Debts come due

Just a bit of deferred maintenance. (Image by Emslichter)

Just a bit of deferred maintenance. (Image by Emslichter)

How do you transport an unregistered car to a new state in order to get it registered?

As it happens, there’s a plan for that. For instance, the state of Maine offers a ten-day transit permit that functions as a temporary registration.

And that would have been great for me, but the flimsy transit plate blew clean off the car somewhere in South Carolina only a few hours into my trip from Atlanta to Maine. So I got out the screwdriver and put on my old Georgia tag and hoped for the best.

A few hundred miles later, when I went over the George Washington Bridge, I wondered where the invoice for the automated toll would go. After all, my Georgia registration was associated with an address where I no longer lived. Strangely, creepily, the bill came directly to my home in Maine six weeks later.

I’d rather not dwell on how much information strangers and government agencies have about me. However, this saga got me thinking about debts, literal and metaphorical. Sooner or later, they come due, and you can’t always predict when they will arrive and how much you’ll be asked for. In fact, some of our choices lead to consequences we can’t have foreseen, yet we’re on the hook for them anyway.

As the threat of the coronavirus recedes in most of the United States, I’ve done a bit of traveling and visiting. My immune system, now unaccustomed to being around other humans, was not able to withstand a redeye flight, a subsequent bus trip, and jet lag. I caught a cold (lots of sneezing; there’s no sneezing with Covid). Of course I did. Did I think I could dance around the globe without paying the price?

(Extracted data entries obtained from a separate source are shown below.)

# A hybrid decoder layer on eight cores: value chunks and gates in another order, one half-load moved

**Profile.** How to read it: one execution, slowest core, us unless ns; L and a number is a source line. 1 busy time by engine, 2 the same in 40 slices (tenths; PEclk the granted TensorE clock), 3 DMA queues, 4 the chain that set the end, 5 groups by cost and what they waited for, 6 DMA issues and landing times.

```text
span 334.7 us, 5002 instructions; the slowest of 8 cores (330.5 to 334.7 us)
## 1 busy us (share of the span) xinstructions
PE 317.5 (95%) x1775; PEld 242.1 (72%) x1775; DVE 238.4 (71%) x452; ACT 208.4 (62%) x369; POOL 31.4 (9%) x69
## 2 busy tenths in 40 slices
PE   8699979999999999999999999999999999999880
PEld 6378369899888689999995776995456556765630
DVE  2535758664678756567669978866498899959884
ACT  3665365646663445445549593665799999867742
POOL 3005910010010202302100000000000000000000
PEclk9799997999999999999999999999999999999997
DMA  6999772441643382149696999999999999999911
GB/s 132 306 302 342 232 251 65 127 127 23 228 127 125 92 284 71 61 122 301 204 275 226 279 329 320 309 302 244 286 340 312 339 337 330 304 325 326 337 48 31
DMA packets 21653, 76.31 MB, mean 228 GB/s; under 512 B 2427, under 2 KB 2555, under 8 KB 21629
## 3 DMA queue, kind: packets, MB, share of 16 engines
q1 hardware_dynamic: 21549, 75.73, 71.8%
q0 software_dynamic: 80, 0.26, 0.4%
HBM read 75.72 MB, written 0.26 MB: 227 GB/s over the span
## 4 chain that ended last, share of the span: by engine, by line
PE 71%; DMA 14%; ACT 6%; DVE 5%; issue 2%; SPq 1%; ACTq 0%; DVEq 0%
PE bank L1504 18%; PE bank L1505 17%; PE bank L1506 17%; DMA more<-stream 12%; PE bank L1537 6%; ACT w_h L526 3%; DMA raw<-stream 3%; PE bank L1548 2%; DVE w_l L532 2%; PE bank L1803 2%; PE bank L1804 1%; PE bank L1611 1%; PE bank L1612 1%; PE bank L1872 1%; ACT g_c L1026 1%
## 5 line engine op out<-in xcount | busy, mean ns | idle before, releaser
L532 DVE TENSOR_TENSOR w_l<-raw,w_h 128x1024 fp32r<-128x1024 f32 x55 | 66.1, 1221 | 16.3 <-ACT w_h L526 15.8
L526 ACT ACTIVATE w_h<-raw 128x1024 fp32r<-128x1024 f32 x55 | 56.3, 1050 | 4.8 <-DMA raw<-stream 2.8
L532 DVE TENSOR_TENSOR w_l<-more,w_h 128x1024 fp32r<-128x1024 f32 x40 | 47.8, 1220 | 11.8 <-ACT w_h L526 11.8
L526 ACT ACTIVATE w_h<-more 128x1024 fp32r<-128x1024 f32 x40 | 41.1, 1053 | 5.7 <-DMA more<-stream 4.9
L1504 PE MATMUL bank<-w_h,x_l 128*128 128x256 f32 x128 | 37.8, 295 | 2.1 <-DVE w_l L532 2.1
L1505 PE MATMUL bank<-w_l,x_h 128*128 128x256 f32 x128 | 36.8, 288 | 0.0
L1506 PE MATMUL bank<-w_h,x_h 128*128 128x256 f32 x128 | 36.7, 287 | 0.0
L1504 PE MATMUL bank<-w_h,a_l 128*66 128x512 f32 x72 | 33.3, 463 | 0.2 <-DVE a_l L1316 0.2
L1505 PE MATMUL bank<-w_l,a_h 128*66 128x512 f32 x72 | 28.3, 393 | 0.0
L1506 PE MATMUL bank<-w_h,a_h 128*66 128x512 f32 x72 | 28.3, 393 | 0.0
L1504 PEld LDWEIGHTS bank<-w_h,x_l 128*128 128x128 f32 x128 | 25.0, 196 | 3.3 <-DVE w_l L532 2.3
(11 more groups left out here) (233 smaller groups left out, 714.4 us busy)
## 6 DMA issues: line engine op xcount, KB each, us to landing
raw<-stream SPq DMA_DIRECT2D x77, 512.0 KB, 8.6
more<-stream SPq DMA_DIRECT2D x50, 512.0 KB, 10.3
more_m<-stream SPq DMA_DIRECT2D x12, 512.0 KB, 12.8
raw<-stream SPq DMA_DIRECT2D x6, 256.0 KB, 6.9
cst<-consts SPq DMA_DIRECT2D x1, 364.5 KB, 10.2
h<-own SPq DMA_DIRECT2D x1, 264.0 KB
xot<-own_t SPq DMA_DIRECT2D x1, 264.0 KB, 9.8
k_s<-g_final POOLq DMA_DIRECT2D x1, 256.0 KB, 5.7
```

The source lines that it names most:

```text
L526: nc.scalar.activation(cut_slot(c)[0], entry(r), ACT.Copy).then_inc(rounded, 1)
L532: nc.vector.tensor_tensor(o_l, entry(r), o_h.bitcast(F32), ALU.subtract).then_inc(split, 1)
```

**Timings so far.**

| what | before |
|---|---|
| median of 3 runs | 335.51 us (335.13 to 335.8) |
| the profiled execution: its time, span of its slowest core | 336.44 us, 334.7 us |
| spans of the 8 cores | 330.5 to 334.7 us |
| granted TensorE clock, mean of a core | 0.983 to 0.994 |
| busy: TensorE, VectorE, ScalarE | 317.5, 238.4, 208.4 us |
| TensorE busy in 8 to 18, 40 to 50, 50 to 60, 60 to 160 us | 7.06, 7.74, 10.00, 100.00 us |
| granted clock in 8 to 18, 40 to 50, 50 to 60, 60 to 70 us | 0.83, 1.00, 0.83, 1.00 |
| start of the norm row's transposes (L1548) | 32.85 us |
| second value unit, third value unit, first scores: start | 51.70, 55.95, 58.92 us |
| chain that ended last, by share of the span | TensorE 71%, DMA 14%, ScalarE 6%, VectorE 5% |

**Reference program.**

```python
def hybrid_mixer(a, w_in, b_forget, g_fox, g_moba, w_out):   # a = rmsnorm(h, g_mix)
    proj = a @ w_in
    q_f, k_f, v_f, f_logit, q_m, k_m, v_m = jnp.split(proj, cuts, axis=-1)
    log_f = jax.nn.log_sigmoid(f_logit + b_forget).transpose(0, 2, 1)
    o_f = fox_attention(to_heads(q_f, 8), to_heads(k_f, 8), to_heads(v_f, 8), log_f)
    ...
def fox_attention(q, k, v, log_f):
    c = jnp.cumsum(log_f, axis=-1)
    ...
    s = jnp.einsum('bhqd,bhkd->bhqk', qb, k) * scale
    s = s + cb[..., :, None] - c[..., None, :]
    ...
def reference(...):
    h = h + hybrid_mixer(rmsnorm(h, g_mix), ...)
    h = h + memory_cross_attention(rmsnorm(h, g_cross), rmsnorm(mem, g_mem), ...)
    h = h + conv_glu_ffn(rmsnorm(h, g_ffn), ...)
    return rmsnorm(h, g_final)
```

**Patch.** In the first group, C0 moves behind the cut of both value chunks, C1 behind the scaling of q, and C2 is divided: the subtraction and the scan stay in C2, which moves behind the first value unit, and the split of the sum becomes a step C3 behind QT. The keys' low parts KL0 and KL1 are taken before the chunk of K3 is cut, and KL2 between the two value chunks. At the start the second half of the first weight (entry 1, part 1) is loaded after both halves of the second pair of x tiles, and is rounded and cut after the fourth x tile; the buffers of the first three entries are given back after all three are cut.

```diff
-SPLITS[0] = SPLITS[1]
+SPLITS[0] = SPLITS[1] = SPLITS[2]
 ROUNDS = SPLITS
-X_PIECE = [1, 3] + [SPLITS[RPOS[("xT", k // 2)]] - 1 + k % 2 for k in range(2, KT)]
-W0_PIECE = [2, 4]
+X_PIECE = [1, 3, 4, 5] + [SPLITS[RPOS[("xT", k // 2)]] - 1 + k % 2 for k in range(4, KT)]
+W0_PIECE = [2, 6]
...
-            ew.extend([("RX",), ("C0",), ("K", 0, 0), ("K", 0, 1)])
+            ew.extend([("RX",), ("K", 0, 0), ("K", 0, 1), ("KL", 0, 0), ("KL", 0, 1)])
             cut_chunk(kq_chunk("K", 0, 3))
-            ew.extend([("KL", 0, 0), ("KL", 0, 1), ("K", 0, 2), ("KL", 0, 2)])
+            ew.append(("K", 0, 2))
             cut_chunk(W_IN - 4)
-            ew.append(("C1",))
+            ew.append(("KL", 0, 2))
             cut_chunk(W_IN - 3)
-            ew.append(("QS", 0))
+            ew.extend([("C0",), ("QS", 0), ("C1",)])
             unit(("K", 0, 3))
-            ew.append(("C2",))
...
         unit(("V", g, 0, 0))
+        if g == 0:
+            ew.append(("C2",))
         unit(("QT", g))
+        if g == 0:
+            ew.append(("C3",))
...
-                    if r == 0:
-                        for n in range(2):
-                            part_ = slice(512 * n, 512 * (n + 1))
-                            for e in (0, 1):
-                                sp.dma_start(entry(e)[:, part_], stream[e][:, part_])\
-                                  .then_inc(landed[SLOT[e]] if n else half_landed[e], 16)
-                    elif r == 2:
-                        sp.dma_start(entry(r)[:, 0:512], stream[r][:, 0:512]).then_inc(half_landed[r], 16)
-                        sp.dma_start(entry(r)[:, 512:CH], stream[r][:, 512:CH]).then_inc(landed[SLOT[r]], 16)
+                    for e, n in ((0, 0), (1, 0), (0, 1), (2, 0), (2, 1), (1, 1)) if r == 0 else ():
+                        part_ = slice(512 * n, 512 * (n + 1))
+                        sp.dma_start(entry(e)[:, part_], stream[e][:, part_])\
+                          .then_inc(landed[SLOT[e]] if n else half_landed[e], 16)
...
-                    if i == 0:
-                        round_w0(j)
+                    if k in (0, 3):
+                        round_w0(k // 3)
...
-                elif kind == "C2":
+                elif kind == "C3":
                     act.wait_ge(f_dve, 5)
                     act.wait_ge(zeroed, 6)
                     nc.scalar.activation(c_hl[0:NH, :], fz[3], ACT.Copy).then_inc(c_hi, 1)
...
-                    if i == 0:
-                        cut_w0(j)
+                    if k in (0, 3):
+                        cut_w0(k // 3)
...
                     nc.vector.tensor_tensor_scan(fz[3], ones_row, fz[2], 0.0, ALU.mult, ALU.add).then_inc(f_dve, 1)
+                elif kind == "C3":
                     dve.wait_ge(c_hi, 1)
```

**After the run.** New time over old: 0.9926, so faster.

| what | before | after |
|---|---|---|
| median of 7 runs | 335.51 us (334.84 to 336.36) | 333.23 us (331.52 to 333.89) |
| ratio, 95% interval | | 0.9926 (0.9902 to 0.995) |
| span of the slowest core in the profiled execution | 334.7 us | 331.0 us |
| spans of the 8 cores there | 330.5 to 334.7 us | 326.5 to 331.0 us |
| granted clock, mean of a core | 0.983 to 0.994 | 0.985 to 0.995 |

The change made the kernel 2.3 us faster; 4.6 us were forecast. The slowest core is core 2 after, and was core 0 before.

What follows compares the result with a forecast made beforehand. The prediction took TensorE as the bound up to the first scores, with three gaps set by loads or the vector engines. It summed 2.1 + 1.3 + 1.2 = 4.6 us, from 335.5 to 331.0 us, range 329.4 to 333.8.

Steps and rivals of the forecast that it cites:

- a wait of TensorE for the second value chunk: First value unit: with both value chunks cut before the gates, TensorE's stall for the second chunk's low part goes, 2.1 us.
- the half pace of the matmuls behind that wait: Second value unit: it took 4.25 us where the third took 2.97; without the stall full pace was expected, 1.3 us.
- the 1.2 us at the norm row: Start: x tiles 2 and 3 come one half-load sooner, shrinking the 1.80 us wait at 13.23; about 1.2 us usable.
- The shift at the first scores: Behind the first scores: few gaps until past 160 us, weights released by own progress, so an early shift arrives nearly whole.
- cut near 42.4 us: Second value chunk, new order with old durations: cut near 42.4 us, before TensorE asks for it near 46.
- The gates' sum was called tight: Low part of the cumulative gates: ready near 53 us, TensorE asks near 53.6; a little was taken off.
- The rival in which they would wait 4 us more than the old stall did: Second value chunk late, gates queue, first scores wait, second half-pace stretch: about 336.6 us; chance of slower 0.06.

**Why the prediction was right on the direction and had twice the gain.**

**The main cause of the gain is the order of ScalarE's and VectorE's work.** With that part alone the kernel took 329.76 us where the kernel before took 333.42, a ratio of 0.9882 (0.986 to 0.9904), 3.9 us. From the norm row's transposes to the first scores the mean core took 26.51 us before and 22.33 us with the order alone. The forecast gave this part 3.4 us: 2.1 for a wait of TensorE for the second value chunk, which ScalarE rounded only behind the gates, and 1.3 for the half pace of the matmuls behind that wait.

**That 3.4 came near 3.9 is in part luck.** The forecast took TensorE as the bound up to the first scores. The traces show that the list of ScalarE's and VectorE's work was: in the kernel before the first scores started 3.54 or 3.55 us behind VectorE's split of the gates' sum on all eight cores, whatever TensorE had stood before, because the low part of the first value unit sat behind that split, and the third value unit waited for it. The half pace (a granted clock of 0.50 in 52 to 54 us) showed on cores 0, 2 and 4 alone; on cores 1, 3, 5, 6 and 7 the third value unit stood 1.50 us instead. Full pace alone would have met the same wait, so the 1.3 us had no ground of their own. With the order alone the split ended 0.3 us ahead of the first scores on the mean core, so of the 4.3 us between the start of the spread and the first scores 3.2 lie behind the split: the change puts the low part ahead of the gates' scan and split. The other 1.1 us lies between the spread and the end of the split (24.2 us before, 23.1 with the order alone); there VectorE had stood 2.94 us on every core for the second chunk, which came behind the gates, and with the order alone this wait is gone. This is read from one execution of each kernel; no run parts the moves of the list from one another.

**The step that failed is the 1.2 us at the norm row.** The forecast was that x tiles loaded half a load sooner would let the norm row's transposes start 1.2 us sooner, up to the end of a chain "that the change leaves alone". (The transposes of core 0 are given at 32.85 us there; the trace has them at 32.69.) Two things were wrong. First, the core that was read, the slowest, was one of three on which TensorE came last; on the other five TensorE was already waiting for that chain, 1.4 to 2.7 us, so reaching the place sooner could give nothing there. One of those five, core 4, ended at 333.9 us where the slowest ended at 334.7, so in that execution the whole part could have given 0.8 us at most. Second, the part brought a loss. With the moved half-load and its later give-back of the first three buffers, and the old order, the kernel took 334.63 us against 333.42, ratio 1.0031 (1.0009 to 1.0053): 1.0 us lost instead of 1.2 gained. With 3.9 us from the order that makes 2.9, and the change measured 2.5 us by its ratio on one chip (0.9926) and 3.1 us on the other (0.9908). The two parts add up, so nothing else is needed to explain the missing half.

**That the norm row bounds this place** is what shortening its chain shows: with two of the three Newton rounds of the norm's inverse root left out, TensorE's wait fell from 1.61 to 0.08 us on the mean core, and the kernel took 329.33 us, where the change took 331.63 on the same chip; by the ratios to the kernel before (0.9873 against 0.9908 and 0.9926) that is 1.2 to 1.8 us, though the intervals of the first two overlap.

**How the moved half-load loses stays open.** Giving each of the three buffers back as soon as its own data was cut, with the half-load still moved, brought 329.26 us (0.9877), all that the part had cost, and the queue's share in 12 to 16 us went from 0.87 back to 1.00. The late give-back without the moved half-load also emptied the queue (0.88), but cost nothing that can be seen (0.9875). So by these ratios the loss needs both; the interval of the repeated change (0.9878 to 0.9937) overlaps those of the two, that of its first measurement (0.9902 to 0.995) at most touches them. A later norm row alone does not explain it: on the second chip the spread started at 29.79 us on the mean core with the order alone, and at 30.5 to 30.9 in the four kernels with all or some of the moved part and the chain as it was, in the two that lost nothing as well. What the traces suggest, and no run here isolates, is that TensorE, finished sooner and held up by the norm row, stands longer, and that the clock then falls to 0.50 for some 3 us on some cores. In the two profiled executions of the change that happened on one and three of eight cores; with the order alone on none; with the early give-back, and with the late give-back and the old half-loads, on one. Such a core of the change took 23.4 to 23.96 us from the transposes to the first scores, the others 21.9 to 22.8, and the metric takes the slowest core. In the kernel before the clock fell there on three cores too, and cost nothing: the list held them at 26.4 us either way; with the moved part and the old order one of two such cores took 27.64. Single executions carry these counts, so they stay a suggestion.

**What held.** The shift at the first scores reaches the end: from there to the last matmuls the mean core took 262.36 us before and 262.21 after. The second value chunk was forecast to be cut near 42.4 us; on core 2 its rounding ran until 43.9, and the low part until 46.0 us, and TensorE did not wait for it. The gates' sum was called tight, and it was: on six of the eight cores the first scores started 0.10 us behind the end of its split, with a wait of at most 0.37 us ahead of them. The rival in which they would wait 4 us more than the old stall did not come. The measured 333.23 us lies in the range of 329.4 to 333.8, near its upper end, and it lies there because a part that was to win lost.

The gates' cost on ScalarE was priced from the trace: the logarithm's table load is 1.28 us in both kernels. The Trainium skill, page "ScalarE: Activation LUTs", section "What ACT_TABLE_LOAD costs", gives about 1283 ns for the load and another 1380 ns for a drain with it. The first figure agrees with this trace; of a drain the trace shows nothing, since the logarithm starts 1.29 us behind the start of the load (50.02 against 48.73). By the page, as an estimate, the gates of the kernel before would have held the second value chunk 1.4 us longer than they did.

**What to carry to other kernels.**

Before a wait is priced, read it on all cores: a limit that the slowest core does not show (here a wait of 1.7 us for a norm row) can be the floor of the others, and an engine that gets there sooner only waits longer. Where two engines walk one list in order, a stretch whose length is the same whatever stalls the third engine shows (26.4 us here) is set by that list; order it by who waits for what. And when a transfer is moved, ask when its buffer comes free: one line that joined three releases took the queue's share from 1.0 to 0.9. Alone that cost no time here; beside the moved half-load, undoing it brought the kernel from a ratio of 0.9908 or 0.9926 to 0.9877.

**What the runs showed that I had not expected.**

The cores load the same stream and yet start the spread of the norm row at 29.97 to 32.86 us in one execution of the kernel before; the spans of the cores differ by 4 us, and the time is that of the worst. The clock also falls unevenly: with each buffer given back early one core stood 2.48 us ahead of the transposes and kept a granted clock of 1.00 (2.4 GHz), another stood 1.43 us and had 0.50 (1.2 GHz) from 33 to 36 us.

Meanwhile, days of visiting with family took their toll on my work. I found myself scrambling to catch up, working long hours just to get back to zero. But then I realized that I wasn’t just recovering from a couple of weeks of fun. There’s an extensive backlog from days and weeks and months of listlessness and lethargy during the pandemic. I wasn’t in a constant state of decreased productivity, but I definitely cycled through periods of lower output. Just when I’d like to be out having fun, I’ve got a lot of stuff to do. It looks like I’ll be catching up for awhile.

Meanwhile, meanwhile, I spent my adult life not having children, not saving money, consuming sugar, not doing crunches and not learning a foreign language. It should be no surprise to find that my home life, bank account, dental health, and core strength are what they are. And no surprise that I can’t do much more than order a taco in Spanish.

The bills come due. I am grateful that I don’t have arthritis (yet) or impaired hearing (yet). I am mobile and able and still have almost all of the choices I had in my twenties. But the bills come due eventually. They’ll find me wherever I am, and I have to be ready to pay.

I have invested wisely in some areas, and I hope it’s not too late in others. I have, as a result of age and the pandemic, a renewed appreciation for some of the basic joys and privileges of life. I don’t take my health, my family, or my career for granted. I appreciate being able to wake up early in the morning in a peaceful home, and then I equally appreciate being able to leave it and go virtually anywhere I want. My freedom is priceless.

Someday, inshallah, I will be old. Maybe, as a result of my choices over the preceding decades, I’ll have stooped shoulders and a job bagging groceries at Hannaford. Maybe I’ll live independently, or perhaps I’ll have dementia like my grandmother did. Will I still be able to play the piano or go for a walk? I don’t know. I do know that what I have, I may not have forever. I ought to make the most of it while I can.